Search each line of the data for the word "einsum"; copy every line where it is found.

[Dataset items]
= Beginning of Section =
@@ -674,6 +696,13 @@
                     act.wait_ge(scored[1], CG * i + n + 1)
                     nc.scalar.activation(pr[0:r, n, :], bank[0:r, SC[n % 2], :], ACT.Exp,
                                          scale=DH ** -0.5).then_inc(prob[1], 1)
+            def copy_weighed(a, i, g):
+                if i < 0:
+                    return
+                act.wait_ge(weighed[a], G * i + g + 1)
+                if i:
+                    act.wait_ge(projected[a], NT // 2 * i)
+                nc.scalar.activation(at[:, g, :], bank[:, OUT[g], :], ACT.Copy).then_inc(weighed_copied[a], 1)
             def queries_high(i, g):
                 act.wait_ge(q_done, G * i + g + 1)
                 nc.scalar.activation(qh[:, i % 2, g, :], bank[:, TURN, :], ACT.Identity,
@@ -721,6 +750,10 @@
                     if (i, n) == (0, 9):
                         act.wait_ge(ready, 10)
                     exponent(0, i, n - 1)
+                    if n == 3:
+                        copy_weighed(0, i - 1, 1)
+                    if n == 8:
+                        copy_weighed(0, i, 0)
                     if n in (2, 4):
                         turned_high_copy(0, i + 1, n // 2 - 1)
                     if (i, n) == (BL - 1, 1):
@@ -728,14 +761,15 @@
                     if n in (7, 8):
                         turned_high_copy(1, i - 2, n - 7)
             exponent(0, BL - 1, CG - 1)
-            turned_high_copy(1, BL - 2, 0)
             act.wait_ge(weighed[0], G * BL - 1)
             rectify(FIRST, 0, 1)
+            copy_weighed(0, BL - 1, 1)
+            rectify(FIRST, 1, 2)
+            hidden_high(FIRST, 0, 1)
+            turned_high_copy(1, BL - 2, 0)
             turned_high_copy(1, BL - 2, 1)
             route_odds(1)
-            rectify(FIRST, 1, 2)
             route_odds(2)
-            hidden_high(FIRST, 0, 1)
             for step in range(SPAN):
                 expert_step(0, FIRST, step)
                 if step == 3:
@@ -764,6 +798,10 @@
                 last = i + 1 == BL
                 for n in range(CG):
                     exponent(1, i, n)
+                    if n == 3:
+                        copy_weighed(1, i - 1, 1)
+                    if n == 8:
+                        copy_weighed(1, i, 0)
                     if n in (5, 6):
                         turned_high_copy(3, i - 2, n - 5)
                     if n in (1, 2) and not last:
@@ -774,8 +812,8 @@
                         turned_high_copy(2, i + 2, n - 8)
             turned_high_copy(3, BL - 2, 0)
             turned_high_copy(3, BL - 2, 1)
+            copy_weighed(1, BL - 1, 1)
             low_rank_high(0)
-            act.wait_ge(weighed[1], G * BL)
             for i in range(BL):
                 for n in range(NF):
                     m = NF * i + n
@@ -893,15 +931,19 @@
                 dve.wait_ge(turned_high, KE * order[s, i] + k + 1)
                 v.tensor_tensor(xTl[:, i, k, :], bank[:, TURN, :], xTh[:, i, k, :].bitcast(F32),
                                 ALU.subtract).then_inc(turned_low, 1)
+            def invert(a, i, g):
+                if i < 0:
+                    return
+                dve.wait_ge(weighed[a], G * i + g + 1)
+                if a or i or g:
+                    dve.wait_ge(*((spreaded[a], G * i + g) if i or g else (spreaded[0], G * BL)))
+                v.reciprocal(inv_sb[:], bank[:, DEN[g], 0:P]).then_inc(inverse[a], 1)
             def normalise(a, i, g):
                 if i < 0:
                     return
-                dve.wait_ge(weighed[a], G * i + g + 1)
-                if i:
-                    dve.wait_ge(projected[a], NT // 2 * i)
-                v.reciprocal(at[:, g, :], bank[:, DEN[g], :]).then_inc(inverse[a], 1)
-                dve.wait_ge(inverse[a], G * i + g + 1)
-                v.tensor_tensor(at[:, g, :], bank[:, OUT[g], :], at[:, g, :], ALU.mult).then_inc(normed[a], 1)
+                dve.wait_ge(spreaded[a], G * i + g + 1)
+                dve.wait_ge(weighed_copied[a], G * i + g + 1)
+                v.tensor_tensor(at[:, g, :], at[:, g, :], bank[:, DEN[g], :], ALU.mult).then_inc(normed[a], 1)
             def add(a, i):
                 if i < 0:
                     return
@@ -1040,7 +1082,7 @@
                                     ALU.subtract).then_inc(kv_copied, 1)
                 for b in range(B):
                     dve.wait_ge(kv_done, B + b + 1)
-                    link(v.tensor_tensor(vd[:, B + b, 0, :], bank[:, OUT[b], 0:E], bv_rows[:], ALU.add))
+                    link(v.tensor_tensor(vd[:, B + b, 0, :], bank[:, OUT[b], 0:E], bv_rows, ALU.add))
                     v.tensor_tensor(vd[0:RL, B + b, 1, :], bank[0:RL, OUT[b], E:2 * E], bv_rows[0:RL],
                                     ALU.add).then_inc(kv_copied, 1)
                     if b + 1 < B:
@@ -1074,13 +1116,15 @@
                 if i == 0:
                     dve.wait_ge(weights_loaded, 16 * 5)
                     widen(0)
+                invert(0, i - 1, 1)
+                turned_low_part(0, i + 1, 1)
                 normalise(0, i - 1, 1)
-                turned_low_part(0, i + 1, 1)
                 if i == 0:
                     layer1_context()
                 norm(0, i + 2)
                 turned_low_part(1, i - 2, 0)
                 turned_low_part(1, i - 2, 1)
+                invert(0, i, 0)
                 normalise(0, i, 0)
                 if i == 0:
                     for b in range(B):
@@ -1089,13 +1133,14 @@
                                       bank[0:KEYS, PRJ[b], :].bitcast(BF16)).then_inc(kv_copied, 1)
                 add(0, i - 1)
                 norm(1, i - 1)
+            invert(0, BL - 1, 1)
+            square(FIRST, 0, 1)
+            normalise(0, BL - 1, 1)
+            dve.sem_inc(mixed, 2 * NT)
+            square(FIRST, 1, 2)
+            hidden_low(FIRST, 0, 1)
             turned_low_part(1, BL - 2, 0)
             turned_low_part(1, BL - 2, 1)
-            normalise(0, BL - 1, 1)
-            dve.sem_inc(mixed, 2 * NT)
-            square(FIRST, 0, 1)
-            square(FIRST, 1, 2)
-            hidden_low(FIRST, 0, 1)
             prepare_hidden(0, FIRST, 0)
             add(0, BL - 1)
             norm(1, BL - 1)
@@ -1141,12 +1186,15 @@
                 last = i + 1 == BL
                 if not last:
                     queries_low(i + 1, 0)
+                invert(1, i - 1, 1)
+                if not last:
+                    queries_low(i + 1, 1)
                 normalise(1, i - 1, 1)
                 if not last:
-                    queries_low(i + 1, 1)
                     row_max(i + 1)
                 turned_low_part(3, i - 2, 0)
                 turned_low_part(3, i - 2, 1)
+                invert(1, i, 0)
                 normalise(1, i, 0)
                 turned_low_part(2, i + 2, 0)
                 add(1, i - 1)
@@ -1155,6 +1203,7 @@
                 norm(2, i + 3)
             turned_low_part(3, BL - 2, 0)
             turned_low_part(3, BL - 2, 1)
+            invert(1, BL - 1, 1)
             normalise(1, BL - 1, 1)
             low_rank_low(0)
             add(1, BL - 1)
= End of Section =
= Beginning of Section =
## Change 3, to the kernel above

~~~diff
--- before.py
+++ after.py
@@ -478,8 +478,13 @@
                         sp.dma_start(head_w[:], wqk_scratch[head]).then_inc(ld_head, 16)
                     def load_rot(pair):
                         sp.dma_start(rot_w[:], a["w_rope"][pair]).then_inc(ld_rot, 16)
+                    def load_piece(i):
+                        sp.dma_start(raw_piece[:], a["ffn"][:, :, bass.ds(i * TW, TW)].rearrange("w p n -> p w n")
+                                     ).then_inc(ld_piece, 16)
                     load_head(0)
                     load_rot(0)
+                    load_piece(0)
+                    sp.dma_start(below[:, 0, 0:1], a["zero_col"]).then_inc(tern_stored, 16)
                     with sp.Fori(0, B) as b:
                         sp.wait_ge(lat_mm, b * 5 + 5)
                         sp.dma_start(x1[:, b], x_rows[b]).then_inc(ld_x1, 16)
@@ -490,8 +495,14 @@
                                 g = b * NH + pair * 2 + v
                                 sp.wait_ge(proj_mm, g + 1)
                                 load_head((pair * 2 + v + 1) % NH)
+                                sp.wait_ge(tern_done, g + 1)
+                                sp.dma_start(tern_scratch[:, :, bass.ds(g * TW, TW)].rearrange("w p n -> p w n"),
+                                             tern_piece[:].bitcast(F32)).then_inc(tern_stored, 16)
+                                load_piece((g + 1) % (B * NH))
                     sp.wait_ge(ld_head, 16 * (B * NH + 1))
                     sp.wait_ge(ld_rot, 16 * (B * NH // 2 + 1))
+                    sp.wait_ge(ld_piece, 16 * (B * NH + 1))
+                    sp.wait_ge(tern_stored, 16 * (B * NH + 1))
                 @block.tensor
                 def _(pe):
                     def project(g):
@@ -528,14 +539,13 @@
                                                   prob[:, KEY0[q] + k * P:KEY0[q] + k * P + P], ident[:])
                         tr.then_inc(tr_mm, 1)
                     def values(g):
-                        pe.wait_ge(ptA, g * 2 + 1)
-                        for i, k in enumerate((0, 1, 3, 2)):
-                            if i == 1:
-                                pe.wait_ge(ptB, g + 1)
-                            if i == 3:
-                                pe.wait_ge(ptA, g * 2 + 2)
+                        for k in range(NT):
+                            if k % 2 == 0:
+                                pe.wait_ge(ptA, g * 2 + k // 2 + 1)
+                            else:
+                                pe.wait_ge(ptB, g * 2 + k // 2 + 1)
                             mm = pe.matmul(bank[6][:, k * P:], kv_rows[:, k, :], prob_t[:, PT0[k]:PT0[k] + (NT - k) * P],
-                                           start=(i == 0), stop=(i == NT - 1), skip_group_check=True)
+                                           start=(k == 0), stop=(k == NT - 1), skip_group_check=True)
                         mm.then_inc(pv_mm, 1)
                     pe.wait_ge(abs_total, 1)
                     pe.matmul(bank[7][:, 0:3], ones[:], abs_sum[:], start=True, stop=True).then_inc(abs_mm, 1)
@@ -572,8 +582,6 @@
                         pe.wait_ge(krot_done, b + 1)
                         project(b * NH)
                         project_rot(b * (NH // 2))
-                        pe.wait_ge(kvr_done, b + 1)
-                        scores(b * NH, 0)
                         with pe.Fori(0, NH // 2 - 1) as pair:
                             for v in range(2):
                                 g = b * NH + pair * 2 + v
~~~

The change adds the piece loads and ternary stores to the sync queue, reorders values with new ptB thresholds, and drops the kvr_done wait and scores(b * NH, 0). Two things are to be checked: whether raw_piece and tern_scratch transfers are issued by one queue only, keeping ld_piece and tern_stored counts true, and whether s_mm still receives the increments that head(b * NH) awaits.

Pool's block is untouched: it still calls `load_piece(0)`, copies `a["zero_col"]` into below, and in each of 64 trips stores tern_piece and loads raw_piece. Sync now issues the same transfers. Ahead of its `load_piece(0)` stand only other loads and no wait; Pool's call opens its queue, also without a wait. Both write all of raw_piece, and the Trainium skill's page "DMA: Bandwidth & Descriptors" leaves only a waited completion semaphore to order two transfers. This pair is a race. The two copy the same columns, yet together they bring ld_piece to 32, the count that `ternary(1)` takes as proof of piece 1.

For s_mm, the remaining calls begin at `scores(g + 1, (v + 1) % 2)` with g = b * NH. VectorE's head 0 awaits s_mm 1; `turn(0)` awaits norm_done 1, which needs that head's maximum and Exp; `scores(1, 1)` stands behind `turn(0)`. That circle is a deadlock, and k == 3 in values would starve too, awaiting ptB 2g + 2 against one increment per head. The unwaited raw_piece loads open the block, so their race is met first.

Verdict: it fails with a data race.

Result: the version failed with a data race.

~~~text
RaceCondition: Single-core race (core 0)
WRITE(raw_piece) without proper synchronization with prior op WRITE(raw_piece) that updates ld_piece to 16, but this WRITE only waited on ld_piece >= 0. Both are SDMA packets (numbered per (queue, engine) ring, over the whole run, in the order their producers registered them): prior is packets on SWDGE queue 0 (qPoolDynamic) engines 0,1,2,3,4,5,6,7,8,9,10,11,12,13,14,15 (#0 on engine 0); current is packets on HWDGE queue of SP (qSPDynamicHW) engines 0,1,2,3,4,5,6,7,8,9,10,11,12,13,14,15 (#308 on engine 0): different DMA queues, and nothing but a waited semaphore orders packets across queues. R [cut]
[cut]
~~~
= End of Section =
= Beginning of Section =
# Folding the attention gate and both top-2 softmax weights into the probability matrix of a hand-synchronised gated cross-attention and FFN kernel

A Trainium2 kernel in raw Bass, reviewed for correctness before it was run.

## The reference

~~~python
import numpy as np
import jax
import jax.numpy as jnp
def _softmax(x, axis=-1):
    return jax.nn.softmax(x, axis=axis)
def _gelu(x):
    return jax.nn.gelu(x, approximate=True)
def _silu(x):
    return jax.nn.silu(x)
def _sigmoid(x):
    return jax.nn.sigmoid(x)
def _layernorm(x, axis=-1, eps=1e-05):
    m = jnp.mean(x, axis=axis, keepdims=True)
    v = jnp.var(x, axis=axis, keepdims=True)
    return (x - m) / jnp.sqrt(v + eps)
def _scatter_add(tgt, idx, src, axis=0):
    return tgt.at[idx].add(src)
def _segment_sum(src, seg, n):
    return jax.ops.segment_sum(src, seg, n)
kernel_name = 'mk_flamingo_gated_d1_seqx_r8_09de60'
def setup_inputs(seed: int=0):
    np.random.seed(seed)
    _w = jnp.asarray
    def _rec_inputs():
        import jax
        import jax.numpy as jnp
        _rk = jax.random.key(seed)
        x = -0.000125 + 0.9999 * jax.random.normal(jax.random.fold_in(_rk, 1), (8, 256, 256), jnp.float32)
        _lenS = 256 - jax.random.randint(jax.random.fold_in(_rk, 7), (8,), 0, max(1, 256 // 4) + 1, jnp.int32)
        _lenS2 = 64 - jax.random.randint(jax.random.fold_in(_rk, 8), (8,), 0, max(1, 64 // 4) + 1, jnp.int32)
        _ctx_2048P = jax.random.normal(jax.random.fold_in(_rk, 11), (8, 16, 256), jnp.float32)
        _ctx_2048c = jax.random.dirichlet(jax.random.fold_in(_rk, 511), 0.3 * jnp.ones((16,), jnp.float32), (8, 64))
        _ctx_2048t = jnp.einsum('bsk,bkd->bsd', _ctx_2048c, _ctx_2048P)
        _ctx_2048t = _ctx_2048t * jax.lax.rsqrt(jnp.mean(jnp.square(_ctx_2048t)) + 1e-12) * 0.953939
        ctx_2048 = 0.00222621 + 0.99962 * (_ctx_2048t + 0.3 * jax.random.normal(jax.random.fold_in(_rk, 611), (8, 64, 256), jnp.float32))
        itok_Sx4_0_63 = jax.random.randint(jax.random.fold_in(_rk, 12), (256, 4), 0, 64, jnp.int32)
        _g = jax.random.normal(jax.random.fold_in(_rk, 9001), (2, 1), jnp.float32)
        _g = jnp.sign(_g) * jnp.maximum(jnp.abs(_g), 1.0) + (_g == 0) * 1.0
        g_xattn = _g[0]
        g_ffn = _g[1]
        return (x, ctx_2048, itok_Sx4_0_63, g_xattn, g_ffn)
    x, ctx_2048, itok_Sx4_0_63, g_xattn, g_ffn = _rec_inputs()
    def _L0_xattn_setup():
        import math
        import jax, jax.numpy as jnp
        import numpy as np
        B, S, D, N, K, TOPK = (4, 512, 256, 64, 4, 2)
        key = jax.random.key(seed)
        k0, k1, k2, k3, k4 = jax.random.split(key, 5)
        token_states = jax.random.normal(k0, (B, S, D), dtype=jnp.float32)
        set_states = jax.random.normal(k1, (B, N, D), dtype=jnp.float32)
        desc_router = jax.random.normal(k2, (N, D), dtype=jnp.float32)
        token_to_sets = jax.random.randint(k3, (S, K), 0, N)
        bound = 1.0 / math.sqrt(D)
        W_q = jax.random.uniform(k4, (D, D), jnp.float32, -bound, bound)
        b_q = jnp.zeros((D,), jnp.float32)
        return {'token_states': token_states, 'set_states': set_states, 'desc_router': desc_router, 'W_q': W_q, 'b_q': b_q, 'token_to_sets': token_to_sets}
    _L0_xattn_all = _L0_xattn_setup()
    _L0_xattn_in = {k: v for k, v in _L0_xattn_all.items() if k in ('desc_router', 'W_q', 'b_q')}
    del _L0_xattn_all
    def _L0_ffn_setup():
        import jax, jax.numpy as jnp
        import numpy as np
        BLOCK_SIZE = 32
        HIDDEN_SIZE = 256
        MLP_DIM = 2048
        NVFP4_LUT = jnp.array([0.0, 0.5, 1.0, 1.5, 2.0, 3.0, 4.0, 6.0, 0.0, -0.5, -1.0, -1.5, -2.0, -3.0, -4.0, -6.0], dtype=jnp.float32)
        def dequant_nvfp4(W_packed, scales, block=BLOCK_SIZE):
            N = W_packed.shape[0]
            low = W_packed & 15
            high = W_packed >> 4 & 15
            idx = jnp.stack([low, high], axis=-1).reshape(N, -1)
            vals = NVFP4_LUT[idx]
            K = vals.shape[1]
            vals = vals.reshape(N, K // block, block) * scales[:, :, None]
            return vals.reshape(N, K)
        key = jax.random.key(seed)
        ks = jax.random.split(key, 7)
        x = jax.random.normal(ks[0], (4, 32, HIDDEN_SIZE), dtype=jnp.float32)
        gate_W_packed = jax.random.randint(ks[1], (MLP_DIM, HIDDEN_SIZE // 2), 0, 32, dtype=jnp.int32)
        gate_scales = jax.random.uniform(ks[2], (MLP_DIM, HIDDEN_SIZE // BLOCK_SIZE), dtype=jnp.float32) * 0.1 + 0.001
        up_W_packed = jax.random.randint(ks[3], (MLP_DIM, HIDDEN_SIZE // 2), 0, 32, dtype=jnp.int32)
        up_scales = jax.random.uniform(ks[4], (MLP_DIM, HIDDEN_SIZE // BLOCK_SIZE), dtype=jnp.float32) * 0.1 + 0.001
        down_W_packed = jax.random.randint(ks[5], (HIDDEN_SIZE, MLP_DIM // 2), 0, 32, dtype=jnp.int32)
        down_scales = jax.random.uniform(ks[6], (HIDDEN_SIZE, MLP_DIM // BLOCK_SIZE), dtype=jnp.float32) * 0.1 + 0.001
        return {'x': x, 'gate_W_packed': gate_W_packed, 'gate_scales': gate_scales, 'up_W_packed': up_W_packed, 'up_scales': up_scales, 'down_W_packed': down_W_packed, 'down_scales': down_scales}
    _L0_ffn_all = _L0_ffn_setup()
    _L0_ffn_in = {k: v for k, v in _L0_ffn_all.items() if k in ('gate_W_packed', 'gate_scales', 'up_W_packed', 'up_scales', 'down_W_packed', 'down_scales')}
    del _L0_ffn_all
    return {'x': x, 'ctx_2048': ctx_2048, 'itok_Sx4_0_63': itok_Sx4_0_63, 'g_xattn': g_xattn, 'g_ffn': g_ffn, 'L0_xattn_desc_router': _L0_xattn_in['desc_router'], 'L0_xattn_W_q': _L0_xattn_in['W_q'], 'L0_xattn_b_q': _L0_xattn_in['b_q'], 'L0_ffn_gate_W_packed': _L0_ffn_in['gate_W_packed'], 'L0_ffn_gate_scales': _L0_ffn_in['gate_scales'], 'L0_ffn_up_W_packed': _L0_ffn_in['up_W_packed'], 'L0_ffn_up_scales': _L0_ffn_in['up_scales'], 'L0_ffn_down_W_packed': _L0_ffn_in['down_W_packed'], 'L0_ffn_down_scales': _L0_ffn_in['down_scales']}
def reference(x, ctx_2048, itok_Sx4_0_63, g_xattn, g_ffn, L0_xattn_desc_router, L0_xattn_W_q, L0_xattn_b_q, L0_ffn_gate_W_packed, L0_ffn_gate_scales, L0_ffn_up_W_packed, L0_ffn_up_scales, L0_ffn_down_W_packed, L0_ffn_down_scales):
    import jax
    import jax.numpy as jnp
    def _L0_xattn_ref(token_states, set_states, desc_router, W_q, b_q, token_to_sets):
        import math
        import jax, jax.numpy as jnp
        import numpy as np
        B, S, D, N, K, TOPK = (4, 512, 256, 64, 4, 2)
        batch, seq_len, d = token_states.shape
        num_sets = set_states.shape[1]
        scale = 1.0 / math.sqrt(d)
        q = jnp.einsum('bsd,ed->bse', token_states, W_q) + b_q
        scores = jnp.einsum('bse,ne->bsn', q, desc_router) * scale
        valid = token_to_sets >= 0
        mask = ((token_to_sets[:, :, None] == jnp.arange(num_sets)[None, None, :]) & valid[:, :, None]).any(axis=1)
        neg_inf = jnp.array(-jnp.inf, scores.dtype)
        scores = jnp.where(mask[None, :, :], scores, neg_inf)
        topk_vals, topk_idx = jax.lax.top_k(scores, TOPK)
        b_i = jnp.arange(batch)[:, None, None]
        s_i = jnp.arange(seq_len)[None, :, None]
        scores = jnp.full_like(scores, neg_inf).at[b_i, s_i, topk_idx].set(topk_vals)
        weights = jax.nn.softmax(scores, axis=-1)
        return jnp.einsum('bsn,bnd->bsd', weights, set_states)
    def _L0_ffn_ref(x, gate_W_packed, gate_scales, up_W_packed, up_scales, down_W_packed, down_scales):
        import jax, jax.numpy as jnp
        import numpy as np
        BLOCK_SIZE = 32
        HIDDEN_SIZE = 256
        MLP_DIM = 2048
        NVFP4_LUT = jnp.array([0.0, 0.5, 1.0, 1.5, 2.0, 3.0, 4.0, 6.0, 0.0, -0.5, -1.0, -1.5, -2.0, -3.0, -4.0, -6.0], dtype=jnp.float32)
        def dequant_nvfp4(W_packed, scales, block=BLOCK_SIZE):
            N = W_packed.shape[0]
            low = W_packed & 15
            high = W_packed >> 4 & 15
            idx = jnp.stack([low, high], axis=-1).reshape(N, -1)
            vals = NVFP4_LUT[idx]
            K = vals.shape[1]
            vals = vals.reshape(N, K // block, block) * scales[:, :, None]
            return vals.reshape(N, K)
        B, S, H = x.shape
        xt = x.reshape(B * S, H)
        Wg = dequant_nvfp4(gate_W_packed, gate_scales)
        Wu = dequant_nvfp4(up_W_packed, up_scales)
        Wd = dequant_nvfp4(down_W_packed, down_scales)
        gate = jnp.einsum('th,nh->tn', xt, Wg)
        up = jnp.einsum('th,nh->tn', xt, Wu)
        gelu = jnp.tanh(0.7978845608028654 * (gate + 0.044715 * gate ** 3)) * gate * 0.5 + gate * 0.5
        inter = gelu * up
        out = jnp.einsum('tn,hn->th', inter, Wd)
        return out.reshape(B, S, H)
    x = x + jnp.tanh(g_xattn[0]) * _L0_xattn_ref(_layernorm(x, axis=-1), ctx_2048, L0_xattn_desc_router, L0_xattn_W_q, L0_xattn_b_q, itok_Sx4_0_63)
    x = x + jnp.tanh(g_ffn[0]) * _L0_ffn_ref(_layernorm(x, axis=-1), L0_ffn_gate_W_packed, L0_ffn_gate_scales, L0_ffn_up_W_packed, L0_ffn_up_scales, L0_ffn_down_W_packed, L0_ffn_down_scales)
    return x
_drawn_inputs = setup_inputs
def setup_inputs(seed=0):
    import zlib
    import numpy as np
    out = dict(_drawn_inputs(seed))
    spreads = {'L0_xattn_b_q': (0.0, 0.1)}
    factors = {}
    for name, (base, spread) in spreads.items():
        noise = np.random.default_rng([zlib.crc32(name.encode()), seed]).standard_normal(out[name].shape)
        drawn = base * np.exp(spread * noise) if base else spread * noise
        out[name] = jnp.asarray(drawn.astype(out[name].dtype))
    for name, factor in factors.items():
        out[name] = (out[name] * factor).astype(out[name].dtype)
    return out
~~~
= End of Section =
**ANSWER SPACE:**
        _ctx_2048t = jnp.einsum('bsk,bkd->bsd', _ctx_2048c, _ctx_2048P)
        q = jnp.einsum('bsd,ed->bse', token_states, W_q) + b_q
        scores = jnp.einsum('bse,ne->bsn', q, desc_router) * scale
        return jnp.einsum('bsn,bnd->bsd', weights, set_states)
        gate = jnp.einsum('th,nh->tn', xt, Wg)
        up = jnp.einsum('th,nh->tn', xt, Wu)
        out = jnp.einsum('tn,hn->th', inter, Wd)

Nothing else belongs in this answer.